Just like with binary classification, in multi-class, some classes might be more prevalent. It might be easier for the model to classify them – at the cost of minority classes. In this case, high accuracy can be confusing.

Say, you are dealing with manufacturing defect prediction.For every new product on a manufacturing line, you assign one of the categories: “no defect,” “minor defect,” “major defect,” or “scrap.” You are most interested in finding defects: the goal is to proactively inspect and take faulty products off the line.

The model might be mostly correct in assigning the “no defect” and “scrap” labels but be unreasonable when predicting actual defects. Meanwhile, the accuracy metric might be high due to the successful performance of the majority classes.

In this case, accuracy might not be a suitable metric.

In our visual example, the model did not do a very good job of predicting Class "B." However, since there were only 5 instances of this class, it did not impact the accuracy dramatically.

To better understand the performance of the classifier, you need to look at other metrics like precision and recall. They can provide more detailed information about the types of errors the classifier makes for each class.

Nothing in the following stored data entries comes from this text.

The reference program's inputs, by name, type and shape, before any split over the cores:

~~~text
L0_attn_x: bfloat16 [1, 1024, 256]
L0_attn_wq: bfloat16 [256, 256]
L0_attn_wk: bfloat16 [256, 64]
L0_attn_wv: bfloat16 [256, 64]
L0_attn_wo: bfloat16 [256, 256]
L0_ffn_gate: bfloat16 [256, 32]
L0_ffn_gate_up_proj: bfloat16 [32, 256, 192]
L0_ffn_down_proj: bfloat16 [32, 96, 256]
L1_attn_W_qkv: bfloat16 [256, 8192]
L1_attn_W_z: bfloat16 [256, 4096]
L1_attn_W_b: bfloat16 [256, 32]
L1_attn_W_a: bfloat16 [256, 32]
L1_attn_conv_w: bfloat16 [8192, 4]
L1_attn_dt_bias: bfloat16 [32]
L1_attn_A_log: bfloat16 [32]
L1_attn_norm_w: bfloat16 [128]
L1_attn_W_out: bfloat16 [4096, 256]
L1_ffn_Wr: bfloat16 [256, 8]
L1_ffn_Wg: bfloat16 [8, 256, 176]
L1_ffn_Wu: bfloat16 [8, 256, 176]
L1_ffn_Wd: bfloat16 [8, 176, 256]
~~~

Precision and recall metrics are also not limited to binary classification. You can use them in multi-class classification problems as well.

However, there are different approaches to how to do that, each with its pros and cons.

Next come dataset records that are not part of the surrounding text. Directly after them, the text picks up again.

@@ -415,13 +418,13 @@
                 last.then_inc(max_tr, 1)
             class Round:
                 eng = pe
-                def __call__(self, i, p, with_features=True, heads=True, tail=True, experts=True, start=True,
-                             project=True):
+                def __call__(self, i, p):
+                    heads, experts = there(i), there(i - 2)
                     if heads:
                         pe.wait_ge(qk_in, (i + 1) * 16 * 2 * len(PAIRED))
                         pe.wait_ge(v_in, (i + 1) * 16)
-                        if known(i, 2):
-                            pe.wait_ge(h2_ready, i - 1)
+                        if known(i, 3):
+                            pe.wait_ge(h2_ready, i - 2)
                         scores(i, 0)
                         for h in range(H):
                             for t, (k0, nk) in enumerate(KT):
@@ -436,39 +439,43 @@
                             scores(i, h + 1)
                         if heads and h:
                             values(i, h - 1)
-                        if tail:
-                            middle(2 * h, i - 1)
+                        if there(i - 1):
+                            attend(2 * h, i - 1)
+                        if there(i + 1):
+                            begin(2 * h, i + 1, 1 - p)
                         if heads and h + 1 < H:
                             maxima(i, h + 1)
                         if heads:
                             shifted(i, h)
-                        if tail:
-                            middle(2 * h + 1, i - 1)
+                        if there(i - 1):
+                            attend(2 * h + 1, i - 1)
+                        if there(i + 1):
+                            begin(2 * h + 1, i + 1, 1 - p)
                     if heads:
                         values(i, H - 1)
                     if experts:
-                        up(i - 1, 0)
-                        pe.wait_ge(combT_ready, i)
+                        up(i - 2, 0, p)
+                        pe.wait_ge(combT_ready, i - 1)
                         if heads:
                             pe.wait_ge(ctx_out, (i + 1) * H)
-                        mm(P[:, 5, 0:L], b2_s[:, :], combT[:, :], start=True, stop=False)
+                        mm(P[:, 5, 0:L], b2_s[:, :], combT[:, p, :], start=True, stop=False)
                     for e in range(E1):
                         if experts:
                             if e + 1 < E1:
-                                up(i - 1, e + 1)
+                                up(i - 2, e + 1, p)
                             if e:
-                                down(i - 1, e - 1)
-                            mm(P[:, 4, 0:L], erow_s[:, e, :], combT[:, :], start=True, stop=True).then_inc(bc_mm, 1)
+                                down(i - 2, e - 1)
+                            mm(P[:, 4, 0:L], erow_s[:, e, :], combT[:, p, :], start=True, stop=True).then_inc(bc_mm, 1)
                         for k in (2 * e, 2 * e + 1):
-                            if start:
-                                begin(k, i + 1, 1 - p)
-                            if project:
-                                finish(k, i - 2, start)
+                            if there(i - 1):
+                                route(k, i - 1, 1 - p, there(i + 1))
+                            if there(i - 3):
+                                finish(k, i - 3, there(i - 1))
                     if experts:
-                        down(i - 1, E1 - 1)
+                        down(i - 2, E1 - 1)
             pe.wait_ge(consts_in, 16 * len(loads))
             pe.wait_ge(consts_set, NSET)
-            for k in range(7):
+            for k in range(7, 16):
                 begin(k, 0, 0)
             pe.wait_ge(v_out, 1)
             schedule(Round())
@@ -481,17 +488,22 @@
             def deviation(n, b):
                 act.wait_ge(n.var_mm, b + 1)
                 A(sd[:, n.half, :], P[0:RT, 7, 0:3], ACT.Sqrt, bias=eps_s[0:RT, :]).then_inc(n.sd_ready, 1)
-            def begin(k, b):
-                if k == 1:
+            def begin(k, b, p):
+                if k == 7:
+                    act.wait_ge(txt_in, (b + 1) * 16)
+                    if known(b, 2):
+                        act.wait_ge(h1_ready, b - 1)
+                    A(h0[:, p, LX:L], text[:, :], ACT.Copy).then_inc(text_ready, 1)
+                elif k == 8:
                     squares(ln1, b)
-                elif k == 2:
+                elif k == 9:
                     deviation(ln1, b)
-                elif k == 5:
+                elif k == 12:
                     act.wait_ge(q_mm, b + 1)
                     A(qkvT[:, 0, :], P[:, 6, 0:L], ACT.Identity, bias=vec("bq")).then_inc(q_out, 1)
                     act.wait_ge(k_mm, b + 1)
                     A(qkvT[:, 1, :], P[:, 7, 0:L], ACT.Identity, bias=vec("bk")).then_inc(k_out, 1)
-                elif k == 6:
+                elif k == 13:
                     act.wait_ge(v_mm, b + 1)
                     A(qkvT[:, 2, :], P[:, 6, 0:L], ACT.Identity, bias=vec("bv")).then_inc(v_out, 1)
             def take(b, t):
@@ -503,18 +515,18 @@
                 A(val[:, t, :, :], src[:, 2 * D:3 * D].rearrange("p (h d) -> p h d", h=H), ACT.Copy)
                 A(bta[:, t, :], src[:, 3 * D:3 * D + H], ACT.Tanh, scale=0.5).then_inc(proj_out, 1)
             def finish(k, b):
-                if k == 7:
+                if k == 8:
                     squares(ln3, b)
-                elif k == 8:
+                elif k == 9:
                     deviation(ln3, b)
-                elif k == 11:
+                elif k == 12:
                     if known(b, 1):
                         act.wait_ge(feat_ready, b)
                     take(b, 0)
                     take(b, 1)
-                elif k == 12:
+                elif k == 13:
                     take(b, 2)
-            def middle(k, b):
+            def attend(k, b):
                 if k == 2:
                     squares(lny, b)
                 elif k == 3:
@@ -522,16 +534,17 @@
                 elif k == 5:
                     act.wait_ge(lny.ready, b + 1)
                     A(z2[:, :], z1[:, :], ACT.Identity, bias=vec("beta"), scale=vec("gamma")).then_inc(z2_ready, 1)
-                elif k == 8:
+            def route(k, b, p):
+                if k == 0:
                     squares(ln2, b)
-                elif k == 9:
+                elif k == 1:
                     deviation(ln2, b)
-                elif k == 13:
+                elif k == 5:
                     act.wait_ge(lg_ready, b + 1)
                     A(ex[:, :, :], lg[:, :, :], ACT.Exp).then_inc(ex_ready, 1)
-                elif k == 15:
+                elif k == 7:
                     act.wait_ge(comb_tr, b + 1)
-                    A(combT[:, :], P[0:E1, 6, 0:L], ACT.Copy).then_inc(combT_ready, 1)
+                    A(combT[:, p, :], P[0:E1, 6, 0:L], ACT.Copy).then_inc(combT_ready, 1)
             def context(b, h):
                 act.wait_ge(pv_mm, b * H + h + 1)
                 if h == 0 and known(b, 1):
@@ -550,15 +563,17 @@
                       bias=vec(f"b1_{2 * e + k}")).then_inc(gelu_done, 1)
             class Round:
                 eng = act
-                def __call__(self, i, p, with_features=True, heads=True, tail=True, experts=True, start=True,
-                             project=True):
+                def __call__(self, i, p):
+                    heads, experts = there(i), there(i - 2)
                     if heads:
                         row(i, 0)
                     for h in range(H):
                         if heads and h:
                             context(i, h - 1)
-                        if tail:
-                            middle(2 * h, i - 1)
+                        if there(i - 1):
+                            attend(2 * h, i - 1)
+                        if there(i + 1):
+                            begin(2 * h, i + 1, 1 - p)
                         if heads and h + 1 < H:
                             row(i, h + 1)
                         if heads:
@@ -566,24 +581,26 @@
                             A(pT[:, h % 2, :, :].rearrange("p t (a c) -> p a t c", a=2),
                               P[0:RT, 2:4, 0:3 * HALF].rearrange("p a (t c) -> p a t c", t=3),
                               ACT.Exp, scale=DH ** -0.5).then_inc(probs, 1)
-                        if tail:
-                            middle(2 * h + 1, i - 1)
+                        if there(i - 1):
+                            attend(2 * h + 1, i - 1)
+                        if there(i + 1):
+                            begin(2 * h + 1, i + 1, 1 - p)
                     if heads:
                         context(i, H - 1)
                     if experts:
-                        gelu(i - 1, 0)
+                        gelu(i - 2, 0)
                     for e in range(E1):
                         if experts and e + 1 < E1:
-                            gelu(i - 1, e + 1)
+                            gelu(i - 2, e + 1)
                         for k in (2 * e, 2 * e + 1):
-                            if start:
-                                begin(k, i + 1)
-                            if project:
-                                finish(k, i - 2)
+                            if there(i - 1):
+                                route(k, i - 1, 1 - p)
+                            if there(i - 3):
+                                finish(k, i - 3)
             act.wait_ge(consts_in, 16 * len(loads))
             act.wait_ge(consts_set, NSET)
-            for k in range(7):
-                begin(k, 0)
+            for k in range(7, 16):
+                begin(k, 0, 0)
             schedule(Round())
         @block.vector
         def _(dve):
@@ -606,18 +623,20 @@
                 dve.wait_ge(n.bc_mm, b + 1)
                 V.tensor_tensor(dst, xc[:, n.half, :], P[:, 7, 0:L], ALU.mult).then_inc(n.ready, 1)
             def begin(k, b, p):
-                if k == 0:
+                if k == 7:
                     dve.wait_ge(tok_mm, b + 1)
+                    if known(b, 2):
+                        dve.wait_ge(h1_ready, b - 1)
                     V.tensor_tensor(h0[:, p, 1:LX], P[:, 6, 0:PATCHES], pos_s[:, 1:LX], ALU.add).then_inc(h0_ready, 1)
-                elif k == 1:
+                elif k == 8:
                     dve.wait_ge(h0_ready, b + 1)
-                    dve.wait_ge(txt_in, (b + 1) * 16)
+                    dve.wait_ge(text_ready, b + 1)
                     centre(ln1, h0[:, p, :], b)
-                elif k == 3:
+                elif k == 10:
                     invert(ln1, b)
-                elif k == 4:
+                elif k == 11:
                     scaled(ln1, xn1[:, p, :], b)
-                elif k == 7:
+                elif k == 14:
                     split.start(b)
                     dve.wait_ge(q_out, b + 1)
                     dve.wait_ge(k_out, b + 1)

- In the first case, you can calculate the precision and recall
**for each class individually**. This way, you get multiple metrics based on the number of classes you have in the dataset. - In the second case, you can
**"average" precision and recall across all the classes t**o get a single number. You can use different methods to average the precision, such as macro- or micro-averaging.

Let’s look at both approaches, starting with calculating the metrics by class.

The most intuitive way is to calculate the precision and recall by class. It follows the same logic as in binary classification.

The only difference is that when computing the recall and precision in binary classification, you focus on a single positive (target) class. With multi-class, there are many classes to predict. To overcome this, you can calculate precision and recall for each class in the dataset individually, each time treating this specific class as "positive." Accordingly, you will treat all other classes as a single "negative" class.

Let's come up with definitions!

**Precision for a given class** in multi-class classification is the fraction of instances correctly classified as belonging to a specific class out of all instances the model predicted to belong to that class.

In other words, precision measures the model's ability to identify instances of a particular class correctly.

**Recall** in multi-class classification is the fraction of instances in a class that the model correctly classified out of all instances in that class.

In other words, recall measures the model's ability to identify all instances of a particular class.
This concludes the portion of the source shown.